▶ _REQUIRED ACTION_
Beneath this instruction is a listing; print exactly the lines in it starting at the line that contains "comes after them." and going through the line that contains "after reading counts.".

▶ _DATASET RECORDS_
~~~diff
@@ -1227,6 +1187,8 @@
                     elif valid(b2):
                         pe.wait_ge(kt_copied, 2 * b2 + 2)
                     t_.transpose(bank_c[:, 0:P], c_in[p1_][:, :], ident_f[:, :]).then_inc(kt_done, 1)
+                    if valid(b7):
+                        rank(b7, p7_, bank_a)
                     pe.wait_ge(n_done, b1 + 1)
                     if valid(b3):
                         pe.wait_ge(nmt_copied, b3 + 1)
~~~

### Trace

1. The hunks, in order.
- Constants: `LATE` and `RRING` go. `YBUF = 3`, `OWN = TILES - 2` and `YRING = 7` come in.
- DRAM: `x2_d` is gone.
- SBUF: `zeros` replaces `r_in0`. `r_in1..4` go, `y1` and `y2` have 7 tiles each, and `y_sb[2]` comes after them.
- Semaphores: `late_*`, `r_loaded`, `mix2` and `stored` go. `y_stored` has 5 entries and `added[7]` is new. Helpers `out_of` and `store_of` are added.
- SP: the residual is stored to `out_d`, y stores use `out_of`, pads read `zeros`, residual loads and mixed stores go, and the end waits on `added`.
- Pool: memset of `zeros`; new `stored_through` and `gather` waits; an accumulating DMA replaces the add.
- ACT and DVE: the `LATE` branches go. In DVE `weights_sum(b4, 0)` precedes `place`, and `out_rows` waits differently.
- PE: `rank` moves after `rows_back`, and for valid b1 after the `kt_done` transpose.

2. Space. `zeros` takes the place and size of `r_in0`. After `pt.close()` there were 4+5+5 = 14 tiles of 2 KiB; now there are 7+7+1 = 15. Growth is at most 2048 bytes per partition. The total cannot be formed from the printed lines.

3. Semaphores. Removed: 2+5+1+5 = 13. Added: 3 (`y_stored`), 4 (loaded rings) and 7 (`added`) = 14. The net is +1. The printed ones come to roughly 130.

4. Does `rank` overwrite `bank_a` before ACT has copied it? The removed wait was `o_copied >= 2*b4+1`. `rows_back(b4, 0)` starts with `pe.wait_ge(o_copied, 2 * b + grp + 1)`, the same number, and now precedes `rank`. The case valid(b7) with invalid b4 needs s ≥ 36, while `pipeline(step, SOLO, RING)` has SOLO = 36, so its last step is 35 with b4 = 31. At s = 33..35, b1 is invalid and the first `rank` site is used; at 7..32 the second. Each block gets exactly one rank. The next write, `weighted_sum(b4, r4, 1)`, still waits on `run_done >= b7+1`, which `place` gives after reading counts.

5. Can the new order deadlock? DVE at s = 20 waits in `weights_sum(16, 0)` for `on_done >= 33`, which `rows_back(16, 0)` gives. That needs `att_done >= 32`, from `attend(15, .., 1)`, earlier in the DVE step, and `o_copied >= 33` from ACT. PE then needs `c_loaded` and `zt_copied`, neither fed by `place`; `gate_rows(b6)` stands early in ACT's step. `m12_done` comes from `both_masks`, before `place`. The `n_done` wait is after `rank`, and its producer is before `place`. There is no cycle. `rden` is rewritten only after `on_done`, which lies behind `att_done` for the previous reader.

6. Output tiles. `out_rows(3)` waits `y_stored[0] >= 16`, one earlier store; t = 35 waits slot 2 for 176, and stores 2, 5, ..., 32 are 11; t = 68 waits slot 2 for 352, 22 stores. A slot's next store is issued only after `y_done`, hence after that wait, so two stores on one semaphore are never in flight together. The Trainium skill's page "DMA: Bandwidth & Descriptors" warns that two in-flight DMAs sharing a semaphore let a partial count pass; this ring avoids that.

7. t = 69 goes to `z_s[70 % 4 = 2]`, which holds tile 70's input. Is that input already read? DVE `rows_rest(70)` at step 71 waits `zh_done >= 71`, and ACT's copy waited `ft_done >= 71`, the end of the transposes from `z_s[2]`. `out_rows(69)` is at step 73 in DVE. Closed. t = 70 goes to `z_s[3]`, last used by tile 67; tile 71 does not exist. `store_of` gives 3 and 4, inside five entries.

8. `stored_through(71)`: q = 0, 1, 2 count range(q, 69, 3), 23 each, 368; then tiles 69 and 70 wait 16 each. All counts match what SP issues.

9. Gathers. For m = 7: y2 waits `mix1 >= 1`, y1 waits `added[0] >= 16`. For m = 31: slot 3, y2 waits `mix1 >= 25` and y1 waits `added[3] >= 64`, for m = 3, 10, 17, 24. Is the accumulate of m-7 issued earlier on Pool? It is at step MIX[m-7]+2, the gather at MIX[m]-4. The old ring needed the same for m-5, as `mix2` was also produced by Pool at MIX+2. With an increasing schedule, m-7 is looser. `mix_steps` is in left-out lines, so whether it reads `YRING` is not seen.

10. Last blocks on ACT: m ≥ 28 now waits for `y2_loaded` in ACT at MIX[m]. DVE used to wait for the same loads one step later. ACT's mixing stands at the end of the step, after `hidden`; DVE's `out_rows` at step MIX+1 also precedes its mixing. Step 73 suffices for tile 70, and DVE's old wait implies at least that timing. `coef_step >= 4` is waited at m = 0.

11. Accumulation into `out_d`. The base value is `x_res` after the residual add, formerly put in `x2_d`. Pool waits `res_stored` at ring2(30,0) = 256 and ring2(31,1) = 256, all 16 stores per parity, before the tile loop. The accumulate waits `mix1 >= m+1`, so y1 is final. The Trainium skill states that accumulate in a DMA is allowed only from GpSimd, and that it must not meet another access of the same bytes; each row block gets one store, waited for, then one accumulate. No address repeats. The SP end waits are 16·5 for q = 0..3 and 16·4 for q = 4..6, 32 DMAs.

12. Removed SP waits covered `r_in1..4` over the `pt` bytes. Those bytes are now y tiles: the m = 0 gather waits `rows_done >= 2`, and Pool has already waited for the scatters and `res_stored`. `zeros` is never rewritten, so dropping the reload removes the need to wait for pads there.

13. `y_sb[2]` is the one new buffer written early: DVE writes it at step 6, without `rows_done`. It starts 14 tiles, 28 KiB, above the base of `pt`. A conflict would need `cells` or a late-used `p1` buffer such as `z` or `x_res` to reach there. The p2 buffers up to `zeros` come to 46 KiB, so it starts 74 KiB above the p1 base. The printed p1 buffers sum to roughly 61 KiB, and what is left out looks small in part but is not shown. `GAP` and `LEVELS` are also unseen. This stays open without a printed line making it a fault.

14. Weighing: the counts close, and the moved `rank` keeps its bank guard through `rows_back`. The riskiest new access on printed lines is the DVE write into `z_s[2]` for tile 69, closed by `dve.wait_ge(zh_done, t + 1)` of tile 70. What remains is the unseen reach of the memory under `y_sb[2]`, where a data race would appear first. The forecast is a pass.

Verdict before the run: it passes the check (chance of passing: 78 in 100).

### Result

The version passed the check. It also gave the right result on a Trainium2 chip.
==
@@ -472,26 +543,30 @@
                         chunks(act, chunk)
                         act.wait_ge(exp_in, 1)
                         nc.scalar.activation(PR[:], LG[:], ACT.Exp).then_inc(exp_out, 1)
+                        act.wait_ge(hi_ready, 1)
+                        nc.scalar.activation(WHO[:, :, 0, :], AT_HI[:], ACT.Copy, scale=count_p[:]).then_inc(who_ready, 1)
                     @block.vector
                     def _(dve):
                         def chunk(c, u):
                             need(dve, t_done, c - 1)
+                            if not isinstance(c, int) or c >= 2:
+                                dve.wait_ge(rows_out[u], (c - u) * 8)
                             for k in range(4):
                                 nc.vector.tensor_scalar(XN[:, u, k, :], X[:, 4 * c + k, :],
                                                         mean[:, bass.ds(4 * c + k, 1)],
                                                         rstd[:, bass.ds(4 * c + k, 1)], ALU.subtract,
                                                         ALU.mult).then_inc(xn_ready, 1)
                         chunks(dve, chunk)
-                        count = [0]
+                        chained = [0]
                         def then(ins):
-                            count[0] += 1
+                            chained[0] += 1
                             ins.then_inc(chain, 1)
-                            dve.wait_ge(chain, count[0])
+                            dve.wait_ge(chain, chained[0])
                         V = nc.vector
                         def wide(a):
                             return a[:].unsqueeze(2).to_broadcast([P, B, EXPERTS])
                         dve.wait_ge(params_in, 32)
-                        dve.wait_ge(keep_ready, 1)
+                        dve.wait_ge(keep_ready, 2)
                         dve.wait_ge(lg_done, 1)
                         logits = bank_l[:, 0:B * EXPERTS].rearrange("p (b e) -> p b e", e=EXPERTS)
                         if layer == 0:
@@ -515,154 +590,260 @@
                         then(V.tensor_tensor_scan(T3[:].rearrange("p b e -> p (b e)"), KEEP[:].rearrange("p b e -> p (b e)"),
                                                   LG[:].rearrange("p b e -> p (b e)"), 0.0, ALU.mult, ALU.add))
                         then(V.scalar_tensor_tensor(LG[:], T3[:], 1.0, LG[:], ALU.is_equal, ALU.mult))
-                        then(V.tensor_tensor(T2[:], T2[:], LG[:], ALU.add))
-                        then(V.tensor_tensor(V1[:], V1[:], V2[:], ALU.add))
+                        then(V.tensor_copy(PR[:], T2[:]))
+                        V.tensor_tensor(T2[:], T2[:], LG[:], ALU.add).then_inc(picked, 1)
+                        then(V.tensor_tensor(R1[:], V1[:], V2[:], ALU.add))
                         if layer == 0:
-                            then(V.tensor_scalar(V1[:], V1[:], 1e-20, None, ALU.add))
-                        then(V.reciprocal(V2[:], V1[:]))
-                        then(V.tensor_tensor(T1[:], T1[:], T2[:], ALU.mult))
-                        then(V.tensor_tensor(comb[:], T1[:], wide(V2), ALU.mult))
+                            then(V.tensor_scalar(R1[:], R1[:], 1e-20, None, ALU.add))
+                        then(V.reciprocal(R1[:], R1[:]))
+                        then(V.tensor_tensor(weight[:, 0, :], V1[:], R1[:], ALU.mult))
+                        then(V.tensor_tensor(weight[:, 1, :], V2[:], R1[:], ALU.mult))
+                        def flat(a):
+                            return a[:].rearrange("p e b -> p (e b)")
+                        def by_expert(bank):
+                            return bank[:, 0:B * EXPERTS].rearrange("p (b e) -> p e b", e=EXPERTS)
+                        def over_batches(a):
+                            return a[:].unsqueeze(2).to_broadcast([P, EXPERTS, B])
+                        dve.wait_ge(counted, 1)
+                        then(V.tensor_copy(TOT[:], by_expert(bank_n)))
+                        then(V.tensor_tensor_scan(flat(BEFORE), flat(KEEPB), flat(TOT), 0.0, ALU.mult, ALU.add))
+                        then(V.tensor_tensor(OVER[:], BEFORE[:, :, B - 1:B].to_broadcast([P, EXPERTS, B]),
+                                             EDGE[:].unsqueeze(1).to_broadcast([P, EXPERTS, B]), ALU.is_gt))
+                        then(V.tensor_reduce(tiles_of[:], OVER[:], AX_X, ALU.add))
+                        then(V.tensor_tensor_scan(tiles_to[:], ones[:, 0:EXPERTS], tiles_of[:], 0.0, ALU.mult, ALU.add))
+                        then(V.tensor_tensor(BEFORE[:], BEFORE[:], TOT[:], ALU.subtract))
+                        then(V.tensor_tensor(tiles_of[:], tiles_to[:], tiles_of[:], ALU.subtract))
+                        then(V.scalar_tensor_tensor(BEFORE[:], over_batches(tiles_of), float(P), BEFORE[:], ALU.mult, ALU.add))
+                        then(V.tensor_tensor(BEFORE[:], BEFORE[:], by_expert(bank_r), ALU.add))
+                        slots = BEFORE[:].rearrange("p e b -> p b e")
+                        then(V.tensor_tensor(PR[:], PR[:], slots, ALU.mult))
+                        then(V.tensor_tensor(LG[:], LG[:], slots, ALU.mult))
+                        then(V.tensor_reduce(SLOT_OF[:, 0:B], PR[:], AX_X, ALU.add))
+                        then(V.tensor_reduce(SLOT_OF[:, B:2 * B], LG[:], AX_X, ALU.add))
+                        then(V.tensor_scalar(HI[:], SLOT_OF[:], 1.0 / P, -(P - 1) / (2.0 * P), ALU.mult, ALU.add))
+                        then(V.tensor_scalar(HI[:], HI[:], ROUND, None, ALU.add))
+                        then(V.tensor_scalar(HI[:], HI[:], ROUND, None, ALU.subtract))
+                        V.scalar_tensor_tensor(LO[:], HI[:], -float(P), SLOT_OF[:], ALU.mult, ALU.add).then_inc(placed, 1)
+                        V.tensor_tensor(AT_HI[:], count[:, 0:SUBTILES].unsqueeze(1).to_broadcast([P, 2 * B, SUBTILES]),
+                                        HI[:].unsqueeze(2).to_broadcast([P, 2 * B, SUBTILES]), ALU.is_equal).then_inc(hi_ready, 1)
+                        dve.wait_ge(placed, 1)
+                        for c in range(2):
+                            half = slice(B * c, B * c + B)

▶ _TASK RESULT_
- SBUF: `zeros` replaces `r_in0`. `r_in1..4` go, `y1` and `y2` have 7 tiles each, and `y_sb[2]` comes after them.
- Semaphores: `late_*`, `r_loaded`, `mix2` and `stored` go. `y_stored` has 5 entries and `added[7]` is new. Helpers `out_of` and `store_of` are added.
- SP: the residual is stored to `out_d`, y stores use `out_of`, pads read `zeros`, residual loads and mixed stores go, and the end waits on `added`.
- Pool: memset of `zeros`; new `stored_through` and `gather` waits; an accumulating DMA replaces the add.
- ACT and DVE: the `LATE` branches go. In DVE `weights_sum(b4, 0)` precedes `place`, and `out_rows` waits differently.
- PE: `rank` moves after `rows_back`, and for valid b1 after the `kt_done` transpose.

2. Space. `zeros` takes the place and size of `r_in0`. After `pt.close()` there were 4+5+5 = 14 tiles of 2 KiB; now there are 7+7+1 = 15. Growth is at most 2048 bytes per partition. The total cannot be formed from the printed lines.

3. Semaphores. Removed: 2+5+1+5 = 13. Added: 3 (`y_stored`), 4 (loaded rings) and 7 (`added`) = 14. The net is +1. The printed ones come to roughly 130.

4. Does `rank` overwrite `bank_a` before ACT has copied it? The removed wait was `o_copied >= 2*b4+1`. `rows_back(b4, 0)` starts with `pe.wait_ge(o_copied, 2 * b + grp + 1)`, the same number, and now precedes `rank`. The case valid(b7) with invalid b4 needs s ≥ 36, while `pipeline(step, SOLO, RING)` has SOLO = 36, so its last step is 35 with b4 = 31. At s = 33..35, b1 is invalid and the first `rank` site is used; at 7..32 the second. Each block gets exactly one rank. The next write, `weighted_sum(b4, r4, 1)`, still waits on `run_done >= b7+1`, which `place` gives after reading counts.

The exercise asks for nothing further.